One Reason Only
Suddenly, it is fall. Not so much the temperature. It is still eerie-warm, the morning fire more luxury than anything else (and why not? We’ve got the wood) – but the trees laid almost bare by a fast-moving storm, the wind and rain furious enough to justify putting off evening chores for an hour or so, just until things died down. And now the gray of everything but for the few survivor leaves, clinging futilely to their perches out of habit more than anything else. They won’t last much longer.
God, I love it. Used to hate it, but that was so many years ago I cannot fathom how or why I might have felt that way. Thought it drab, I suppose, or bemoaned the shortness of daylight, how you can feel dark creeping up on you the whole day through. Or maybe it was what I’d been taught, those common utterances down at the village store: “It’s coming” or “summer short enough for ya’?” or just a shake of the head. But even those more banter than complaint, I think, and perhaps masking the same thing I feel now: Ahhh.

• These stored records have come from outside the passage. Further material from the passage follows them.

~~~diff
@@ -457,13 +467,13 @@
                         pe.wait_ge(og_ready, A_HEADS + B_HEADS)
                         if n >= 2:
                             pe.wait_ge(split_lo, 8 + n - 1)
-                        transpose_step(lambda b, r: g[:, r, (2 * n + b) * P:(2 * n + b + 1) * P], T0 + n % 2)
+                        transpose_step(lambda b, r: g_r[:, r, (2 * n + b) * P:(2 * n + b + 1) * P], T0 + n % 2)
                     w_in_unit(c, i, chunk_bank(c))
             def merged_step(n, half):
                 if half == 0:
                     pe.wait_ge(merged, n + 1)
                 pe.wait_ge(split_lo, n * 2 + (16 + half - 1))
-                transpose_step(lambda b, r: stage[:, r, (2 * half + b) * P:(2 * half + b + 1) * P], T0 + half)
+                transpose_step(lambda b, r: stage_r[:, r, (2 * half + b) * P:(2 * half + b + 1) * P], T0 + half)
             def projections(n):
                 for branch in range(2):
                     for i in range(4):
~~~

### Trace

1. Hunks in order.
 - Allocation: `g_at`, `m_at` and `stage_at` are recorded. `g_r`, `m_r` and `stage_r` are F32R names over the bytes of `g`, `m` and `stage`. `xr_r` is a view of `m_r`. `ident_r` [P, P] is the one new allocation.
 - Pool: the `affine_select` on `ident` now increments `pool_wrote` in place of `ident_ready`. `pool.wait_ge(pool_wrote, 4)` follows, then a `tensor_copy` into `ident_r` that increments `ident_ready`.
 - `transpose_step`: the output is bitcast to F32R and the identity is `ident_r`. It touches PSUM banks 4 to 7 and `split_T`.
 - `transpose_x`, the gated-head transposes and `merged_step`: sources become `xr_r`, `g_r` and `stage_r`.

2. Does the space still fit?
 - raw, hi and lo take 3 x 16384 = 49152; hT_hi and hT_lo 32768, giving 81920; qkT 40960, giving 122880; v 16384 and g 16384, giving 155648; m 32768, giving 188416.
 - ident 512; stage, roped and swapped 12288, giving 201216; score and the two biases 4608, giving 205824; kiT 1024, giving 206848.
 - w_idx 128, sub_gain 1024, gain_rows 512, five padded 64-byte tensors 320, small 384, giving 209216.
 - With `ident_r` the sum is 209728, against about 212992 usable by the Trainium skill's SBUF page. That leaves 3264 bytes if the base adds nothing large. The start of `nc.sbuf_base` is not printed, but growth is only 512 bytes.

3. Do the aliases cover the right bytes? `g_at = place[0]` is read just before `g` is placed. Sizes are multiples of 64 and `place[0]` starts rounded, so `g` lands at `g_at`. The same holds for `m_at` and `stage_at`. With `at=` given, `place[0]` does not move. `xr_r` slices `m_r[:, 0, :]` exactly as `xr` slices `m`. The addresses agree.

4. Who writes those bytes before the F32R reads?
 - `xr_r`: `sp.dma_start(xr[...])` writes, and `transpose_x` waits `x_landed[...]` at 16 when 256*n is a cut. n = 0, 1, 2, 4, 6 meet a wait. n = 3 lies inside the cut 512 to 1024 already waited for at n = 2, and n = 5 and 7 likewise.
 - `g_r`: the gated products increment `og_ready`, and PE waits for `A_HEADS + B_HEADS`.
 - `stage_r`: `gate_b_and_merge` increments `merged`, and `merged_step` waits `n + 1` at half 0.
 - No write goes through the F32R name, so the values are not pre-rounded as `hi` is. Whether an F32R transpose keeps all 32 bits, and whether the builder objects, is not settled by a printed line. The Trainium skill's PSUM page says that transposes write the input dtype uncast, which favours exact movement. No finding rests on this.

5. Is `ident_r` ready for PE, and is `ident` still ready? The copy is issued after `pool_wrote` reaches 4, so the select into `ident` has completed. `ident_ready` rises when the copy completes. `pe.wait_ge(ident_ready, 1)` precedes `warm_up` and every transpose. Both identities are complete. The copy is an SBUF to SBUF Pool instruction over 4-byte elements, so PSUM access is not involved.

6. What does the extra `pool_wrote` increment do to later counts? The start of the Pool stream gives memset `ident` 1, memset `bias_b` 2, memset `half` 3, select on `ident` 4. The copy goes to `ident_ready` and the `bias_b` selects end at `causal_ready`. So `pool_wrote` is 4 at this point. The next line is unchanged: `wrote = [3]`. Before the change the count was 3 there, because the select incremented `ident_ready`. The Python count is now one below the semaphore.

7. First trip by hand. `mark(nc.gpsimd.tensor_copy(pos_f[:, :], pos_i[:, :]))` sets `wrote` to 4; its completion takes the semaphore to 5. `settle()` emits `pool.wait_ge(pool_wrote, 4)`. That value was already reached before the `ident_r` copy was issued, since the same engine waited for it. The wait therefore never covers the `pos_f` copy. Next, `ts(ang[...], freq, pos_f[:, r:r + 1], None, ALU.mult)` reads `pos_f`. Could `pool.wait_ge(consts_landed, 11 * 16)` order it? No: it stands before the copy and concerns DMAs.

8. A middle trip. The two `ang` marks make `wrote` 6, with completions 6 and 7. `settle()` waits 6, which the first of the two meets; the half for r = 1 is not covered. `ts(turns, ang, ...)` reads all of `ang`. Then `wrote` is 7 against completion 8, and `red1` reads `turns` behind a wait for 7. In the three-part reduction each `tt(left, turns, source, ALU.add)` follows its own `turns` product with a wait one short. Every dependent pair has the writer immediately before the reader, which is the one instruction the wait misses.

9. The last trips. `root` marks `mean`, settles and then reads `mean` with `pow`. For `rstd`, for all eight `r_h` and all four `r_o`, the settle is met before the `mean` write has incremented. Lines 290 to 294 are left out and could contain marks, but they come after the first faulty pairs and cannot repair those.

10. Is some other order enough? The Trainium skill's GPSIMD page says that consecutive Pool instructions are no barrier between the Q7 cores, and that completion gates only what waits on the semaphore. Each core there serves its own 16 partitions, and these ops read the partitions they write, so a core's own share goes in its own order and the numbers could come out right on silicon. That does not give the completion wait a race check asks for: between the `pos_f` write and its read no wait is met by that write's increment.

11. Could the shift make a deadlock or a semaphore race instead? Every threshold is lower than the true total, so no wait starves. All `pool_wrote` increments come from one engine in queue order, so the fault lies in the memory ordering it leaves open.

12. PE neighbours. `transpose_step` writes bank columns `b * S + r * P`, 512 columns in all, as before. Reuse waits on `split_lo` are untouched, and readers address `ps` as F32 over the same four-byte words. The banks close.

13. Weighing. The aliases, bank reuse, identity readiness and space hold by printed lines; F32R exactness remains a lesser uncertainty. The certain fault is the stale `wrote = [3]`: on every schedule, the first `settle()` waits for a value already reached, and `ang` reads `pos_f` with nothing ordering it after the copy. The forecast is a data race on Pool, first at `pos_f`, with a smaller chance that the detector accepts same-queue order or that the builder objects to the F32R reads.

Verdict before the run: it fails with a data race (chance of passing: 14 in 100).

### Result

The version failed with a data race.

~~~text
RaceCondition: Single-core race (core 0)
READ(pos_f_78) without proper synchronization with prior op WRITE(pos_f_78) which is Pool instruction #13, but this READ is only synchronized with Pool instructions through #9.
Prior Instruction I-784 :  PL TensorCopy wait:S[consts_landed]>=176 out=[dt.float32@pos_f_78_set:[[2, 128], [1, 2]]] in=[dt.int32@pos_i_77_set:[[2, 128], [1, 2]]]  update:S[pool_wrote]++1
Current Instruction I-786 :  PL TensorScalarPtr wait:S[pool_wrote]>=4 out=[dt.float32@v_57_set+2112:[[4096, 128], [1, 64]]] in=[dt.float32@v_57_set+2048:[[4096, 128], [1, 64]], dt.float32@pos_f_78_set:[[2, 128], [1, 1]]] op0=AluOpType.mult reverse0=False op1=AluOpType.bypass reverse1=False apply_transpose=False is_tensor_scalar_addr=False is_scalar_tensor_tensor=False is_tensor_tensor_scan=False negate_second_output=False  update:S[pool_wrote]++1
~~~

Maybe it’s just that now I know how necessary it is, what a gift it is. We cannot go year round the way we do April to November. Or perhaps we could, but at what cost? Our physical vitality? Our emotional resiliency? Our love of this thing we do, whatever you want to call it? It’s coming near time to shut it down a bit – not completely, of course; there will still be chores and projects that linger and next year’s firewood and whatnot – but enough to feel something like rest. Enough to slip into bed at 7:30 with a book, enough to turn off the light at 8:30 and lie there for a bit with Penny looking at the stars and feeling the cold sneak through the window, cracked just an inch or two so we don’t forget our small place in this world, the tendrils of cold telling us something about what it means to be alive, something I can’t quite put words to but is real nonetheless. Then drifting into the sweet, deep sleep of winter. Asleep before 9:00: An aging couple’s pleasure if every there was one.
This winter we’ll be making plans. We’re changing things up a bit; nothing radical, just tweaking and revising, determining the places where concept has presided over observation. Where we have allowed concept to prevent us from observing. It’s funny the things you pick up without having expected to; this whole notion of conceptualization vs observation having come to from Mark Shephard’s talk some weeks ago. I like it, perhaps because it fits my view of how I wish to pass my days: Not bound by ideology and willing to humble myself to natural forces beyond my control. Of course, both are easier said than done, but that ain’t gonna stop me from trying.
I realized that some people must view our lives as being routine, even static: Hell, we rarely even leave this town anymore (as our old friend David said a couple weeks ago when he stopped by for lunch: “If you guys ever left Cabot, you’d see what’s happened to America”). And there’s a certain truth to that view, I suppose. But it doesn’t feel that way. We are constantly experimenting, learning, shifting, in ways that are both visible and invisible, in ways I can articulate and those I cannot, perhaps because some things should not be fully understood.
I hope this is always the case. I hope that if it’s ever not, it will be for one reason only: Because we’re dead. And even then, well, who can really say?